Your assignment — A single stretch of the material below is to be transcribed exactly, starting at the line with "an earlier one." and ending after the line with "9. The second".

Records supplied —
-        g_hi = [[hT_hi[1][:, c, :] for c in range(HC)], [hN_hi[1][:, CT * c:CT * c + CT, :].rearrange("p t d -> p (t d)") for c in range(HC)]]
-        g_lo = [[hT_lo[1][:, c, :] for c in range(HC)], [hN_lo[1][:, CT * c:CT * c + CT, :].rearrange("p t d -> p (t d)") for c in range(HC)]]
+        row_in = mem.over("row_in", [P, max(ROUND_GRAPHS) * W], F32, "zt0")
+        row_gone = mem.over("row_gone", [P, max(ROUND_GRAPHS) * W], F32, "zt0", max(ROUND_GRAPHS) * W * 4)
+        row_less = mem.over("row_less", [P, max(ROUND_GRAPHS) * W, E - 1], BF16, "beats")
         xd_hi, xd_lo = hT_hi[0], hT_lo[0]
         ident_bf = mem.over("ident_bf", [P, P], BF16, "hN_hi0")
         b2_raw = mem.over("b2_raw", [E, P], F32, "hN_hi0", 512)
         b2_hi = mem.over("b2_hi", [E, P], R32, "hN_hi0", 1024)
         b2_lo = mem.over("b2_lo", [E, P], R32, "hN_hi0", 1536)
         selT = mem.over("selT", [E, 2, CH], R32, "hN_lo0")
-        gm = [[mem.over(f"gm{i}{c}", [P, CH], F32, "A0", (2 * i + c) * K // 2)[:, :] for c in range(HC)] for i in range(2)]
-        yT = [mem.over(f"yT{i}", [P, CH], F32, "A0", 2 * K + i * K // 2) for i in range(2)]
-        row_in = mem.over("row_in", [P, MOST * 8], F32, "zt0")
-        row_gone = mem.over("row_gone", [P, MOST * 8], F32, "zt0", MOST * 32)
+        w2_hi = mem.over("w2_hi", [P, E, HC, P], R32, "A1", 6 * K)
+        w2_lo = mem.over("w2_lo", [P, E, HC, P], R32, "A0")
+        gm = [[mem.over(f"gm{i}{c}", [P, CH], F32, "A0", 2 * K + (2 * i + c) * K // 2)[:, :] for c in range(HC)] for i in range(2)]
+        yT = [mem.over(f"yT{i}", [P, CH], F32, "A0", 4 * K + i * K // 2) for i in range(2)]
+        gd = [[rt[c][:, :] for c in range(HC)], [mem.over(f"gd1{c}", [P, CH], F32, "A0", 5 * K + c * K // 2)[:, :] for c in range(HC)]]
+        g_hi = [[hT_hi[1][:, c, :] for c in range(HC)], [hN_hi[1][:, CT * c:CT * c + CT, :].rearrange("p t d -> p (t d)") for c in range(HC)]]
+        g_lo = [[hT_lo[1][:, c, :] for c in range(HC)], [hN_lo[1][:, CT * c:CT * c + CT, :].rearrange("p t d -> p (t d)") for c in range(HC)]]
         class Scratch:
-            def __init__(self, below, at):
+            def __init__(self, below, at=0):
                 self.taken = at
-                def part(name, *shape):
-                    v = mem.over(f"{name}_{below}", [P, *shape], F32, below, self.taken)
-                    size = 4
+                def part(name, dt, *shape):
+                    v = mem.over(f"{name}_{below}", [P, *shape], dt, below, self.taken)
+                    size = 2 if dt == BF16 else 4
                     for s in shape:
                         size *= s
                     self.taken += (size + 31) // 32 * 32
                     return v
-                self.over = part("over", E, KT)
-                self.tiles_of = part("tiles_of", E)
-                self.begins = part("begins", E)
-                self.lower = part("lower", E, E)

...

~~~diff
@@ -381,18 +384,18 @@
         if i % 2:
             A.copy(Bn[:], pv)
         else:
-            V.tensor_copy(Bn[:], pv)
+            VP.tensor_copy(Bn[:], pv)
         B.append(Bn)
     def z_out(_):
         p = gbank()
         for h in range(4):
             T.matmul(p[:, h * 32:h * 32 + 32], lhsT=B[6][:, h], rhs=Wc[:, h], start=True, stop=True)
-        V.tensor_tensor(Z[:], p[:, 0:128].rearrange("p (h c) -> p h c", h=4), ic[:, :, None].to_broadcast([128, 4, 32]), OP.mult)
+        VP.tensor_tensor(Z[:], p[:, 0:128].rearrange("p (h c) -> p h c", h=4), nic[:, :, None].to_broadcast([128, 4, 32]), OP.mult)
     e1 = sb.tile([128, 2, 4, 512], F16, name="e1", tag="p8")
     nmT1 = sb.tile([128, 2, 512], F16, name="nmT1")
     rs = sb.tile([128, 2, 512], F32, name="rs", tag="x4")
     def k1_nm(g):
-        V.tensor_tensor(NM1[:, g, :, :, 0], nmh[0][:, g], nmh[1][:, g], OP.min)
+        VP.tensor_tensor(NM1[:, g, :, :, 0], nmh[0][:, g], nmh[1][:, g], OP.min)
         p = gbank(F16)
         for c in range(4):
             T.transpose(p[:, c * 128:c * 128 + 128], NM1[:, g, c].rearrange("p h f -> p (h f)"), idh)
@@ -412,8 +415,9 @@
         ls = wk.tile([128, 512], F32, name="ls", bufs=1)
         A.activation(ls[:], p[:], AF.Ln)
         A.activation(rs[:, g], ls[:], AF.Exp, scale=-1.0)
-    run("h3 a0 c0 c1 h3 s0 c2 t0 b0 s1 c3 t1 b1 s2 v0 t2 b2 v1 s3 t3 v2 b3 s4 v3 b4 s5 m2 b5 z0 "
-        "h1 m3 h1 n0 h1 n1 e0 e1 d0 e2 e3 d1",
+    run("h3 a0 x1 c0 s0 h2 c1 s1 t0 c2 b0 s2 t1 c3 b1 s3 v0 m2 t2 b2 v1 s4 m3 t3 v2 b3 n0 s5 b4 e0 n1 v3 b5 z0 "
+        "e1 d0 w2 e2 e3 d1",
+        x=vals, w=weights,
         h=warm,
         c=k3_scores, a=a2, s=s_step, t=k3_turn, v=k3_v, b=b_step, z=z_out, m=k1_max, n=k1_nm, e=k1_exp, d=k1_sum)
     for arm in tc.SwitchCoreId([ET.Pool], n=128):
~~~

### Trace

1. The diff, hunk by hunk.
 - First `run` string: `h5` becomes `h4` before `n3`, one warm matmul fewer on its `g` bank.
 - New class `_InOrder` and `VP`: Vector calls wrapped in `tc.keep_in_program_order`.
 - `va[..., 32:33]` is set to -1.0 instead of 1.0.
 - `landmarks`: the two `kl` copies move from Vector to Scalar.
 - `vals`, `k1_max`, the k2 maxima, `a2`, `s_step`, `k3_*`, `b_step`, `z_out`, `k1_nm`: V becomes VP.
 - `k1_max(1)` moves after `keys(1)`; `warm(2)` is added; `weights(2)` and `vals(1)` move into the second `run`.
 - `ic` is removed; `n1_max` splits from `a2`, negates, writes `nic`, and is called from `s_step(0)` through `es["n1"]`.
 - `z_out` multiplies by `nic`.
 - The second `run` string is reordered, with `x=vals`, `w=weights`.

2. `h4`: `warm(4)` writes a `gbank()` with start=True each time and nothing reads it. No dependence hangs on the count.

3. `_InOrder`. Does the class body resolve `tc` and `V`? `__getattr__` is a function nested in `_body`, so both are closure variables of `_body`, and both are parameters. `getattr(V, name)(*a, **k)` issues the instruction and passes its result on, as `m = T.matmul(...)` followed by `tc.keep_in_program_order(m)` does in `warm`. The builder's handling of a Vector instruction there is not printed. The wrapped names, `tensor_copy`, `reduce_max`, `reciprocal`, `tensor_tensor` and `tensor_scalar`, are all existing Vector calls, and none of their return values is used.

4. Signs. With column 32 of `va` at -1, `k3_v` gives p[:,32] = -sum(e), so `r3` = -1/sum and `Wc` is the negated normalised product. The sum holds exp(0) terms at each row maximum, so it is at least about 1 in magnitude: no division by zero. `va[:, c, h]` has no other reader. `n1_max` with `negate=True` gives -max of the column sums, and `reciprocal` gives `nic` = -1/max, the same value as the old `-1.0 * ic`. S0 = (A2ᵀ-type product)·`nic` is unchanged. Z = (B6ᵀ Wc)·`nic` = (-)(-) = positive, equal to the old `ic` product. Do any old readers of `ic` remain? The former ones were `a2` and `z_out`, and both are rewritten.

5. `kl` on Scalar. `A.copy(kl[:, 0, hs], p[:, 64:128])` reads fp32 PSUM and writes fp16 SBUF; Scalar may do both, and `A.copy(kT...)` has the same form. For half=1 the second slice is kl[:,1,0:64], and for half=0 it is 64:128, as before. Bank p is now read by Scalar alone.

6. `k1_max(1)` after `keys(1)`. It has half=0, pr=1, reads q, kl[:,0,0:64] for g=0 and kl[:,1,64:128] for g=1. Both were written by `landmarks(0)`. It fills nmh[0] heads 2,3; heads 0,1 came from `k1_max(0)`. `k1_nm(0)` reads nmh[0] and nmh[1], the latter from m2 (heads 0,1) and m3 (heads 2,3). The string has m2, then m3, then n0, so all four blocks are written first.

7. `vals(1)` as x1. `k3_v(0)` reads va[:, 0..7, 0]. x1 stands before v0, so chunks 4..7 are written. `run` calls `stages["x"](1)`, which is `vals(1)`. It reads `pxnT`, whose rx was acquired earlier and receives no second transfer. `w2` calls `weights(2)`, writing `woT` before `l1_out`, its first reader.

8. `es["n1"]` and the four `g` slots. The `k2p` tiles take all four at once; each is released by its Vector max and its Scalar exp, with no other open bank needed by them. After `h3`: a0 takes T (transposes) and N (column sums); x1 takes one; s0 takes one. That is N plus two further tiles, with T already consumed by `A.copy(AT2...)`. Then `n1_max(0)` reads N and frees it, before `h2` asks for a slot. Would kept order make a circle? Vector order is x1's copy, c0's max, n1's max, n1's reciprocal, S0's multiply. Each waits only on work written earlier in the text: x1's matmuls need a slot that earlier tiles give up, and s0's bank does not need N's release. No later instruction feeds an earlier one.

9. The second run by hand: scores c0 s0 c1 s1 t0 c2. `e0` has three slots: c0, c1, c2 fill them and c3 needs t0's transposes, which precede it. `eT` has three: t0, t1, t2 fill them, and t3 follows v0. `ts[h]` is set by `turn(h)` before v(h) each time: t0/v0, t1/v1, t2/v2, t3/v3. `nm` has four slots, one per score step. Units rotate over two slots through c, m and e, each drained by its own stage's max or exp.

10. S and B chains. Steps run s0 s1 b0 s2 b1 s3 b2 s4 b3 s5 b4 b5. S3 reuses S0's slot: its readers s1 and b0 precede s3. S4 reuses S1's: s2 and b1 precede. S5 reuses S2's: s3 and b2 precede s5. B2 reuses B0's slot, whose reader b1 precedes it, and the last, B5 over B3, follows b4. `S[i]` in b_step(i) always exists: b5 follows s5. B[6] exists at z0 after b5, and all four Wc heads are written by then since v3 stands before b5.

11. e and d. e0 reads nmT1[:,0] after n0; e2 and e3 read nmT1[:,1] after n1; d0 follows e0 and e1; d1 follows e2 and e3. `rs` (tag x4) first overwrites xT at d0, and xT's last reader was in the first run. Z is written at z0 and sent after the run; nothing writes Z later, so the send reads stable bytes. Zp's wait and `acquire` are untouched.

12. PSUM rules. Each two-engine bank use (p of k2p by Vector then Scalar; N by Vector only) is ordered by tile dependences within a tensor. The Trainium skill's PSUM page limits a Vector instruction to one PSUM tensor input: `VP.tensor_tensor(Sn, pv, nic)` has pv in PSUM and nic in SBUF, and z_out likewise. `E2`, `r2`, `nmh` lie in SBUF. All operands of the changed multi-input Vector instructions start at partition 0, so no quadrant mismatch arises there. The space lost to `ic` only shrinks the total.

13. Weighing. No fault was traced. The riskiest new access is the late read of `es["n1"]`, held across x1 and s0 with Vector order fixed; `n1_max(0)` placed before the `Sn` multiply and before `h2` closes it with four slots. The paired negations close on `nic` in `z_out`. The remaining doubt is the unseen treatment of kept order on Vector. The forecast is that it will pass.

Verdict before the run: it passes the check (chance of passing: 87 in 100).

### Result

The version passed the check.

Solution to this problem —
8. `es["n1"]` and the four `g` slots. The `k2p` tiles take all four at once; each is released by its Vector max and its Scalar exp, with no other open bank needed by them. After `h3`: a0 takes T (transposes) and N (column sums); x1 takes one; s0 takes one. That is N plus two further tiles, with T already consumed by `A.copy(AT2...)`. Then `n1_max(0)` reads N and frees it, before `h2` asks for a slot. Would kept order make a circle? Vector order is x1's copy, c0's max, n1's max, n1's reciprocal, S0's multiply. Each waits only on work written earlier in the text: x1's matmuls need a slot that earlier tiles give up, and s0's bank does not need N's release. No later instruction feeds an earlier one.

9. The second run by hand: scores c0 s0 c1 s1 t0 c2. `e0` has three slots: c0, c1, c2 fill them and c3 needs t0's transposes, which precede it. `eT` has three: t0, t1, t2 fill them, and t3 follows v0. `ts[h]` is set by `turn(h)` before v(h) each time: t0/v0, t1/v1, t2/v2, t3/v3. `nm` has four slots, one per score step. Units rotate over two slots through c, m and e, each drained by its own stage's max or exp.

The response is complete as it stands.